As to the axiomatic implant Mark purchased that eliminated conflict and ambiguity, we can imagine such a powerful mind-controlling procedure in the hands of military leaders or employed for political expediency. What would it feel like to be under the influence of an axiomatic that reduced other people to complete nothings? Are fundamentalist religions the current stand-in for axiomatics in the sense that such beliefs tend to eliminate moral ambiguity and the very human condition of not knowing answers to the big questions - Who am I? Where did I come from? Where am I going?

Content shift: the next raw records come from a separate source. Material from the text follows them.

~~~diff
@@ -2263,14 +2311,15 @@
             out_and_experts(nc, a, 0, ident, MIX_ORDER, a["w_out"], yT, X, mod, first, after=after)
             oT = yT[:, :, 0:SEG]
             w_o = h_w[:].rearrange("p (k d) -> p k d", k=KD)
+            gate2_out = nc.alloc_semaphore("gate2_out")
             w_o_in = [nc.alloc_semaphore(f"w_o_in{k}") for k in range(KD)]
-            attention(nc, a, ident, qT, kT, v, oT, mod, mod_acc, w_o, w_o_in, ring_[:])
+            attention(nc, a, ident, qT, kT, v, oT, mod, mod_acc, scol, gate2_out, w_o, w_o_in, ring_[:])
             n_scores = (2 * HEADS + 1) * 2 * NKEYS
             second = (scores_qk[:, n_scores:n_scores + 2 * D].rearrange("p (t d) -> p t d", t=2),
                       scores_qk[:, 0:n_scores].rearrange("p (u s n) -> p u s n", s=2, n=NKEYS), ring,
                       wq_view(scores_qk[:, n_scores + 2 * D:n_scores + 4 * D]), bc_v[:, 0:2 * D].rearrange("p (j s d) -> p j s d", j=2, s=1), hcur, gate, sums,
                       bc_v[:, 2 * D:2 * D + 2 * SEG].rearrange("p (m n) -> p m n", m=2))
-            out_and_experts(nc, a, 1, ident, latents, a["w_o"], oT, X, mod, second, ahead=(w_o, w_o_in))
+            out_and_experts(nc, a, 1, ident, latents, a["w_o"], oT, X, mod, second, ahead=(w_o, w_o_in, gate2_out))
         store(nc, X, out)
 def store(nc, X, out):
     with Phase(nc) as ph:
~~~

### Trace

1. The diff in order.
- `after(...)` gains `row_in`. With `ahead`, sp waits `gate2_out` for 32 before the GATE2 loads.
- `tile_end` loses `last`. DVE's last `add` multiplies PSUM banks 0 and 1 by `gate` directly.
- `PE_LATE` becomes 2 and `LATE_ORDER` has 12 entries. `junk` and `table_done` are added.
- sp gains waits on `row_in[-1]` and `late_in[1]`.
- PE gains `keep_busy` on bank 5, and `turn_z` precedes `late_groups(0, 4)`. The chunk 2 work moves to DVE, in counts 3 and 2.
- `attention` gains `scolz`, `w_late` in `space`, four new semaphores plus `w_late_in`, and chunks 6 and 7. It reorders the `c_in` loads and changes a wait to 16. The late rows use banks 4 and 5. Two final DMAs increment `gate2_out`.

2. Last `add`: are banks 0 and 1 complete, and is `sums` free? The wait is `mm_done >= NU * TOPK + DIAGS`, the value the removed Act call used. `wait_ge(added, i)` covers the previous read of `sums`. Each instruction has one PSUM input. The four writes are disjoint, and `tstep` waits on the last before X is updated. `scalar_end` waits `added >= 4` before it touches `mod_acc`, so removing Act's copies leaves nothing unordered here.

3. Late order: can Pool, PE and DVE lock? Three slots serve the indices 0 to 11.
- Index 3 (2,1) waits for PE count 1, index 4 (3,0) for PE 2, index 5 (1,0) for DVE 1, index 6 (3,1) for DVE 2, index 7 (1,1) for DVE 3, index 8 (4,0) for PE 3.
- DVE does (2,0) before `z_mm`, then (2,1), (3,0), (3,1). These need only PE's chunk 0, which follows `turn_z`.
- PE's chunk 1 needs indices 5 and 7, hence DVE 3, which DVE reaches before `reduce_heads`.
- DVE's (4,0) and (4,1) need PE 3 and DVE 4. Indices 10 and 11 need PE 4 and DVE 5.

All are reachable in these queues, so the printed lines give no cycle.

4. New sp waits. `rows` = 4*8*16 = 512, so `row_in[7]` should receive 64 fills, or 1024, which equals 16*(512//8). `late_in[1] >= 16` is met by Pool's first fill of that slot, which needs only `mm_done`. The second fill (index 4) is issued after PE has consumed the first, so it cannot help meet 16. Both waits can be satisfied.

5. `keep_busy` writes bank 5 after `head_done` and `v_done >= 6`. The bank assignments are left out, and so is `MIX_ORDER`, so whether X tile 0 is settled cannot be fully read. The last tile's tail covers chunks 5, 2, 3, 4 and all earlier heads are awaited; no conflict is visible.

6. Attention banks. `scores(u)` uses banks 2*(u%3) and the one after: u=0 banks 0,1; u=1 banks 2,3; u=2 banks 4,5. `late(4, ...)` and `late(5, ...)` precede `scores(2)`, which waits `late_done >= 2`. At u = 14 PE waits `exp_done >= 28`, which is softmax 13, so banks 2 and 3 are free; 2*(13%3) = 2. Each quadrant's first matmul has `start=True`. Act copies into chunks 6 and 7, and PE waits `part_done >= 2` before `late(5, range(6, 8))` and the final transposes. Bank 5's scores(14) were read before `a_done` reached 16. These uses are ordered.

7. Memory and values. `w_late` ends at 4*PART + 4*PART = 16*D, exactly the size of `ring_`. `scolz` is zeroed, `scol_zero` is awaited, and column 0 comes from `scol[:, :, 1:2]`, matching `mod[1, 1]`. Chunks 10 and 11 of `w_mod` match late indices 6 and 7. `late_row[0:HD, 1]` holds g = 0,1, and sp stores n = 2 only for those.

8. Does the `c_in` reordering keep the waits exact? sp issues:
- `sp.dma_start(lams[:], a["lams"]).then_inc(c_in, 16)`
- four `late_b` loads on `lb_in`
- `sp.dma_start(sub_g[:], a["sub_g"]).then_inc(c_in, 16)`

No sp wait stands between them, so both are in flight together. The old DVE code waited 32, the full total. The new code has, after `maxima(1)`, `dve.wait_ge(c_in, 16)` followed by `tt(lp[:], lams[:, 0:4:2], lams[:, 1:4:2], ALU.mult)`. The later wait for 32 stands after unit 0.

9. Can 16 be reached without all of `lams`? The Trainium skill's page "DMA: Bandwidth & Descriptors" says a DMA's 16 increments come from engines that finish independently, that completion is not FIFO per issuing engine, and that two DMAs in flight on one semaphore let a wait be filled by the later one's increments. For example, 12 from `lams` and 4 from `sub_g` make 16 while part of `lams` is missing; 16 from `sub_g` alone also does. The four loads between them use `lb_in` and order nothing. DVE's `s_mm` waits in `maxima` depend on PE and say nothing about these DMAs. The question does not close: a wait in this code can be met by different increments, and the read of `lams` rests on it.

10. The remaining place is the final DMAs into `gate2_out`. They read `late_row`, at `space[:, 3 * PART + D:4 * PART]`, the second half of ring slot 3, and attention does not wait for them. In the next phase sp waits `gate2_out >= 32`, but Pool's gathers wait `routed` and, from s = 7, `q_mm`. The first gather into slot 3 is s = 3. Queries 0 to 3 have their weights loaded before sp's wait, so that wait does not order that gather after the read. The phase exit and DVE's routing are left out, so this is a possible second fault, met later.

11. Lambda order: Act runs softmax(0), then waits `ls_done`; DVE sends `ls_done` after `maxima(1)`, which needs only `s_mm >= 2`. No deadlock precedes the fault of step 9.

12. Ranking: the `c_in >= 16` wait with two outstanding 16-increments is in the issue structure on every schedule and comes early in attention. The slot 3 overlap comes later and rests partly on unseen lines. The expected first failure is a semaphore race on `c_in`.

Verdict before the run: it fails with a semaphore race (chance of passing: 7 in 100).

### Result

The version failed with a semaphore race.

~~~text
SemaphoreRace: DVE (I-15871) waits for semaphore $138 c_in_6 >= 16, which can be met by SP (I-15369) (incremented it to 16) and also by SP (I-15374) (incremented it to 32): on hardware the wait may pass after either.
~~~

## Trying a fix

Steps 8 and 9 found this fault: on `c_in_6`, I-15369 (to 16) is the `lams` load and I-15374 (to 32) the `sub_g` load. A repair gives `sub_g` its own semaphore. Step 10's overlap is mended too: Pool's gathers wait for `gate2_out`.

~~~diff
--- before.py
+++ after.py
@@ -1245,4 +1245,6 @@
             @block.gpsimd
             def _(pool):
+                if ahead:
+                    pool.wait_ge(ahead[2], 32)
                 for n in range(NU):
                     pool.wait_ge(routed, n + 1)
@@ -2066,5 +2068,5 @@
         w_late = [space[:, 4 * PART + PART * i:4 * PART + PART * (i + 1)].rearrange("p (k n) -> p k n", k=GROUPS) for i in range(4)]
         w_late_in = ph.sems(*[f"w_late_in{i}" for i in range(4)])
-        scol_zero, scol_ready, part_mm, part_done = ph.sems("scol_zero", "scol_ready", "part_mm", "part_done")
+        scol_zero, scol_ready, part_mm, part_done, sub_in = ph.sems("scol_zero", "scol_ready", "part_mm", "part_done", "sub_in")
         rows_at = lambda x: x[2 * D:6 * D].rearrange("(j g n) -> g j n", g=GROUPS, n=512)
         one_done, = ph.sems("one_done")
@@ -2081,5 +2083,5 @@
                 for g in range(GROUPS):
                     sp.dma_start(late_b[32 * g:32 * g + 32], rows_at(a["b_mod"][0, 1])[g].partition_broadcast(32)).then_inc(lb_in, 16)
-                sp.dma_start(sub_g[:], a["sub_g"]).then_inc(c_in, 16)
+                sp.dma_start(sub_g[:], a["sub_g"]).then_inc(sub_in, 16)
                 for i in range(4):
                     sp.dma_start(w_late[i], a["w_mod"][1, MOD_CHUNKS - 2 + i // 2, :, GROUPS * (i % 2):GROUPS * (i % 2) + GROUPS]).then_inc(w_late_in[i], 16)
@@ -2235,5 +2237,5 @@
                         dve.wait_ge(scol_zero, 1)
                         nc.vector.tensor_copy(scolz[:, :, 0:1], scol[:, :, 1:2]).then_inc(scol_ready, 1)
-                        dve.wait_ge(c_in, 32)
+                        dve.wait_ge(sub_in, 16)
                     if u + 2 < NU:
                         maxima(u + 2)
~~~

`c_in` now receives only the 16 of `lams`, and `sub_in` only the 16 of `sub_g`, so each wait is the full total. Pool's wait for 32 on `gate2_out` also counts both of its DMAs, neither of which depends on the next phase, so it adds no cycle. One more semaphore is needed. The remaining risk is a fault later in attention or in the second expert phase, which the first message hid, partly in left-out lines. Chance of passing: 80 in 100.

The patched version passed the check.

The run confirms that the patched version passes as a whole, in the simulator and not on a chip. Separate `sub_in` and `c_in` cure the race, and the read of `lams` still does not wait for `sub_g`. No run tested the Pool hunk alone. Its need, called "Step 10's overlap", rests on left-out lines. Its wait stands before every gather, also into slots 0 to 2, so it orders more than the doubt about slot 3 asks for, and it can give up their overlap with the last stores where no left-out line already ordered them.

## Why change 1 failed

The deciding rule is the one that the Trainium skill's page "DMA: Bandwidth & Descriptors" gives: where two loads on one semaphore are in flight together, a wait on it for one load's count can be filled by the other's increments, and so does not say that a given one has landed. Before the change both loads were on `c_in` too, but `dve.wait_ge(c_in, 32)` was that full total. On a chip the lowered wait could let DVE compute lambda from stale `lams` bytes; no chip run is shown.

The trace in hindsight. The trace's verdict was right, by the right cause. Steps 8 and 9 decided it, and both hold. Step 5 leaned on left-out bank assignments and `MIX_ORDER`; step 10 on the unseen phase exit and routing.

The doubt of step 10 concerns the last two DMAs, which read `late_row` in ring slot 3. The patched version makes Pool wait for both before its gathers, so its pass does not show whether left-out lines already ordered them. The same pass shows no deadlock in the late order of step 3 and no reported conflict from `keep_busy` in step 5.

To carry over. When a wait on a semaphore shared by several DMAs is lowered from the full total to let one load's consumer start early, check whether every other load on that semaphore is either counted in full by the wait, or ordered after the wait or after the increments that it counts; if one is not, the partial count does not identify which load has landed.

Greg Egan begins this tale with Mark having to squeeze his way past teenagers lounging outside the entrance to The Implant Store. “They mimed throwing up as I passed, as if the state of not being pubescent and dressed like a member of Biinary Search was so disgusting to contemplate that it made them physically ill.” Thus we have a true social conundrum: the lure of the implants offering psychedelia or bliss is so powerful, the prospect of becoming a responsible adult is enough to make one sick.

Greg Egan is an absolutely first-rate author well worth anybody's time. Axiomatic is but one instance. I'm totally captivated by his insights and plan to read and review more of his tales.


Australian author Greg Egan, born 1961 - Greg takes pride in not having any photos of himself available on the web. Since I plan to review a string of his work, this photo is the way I picture the outstanding SF novelist writing at his computer.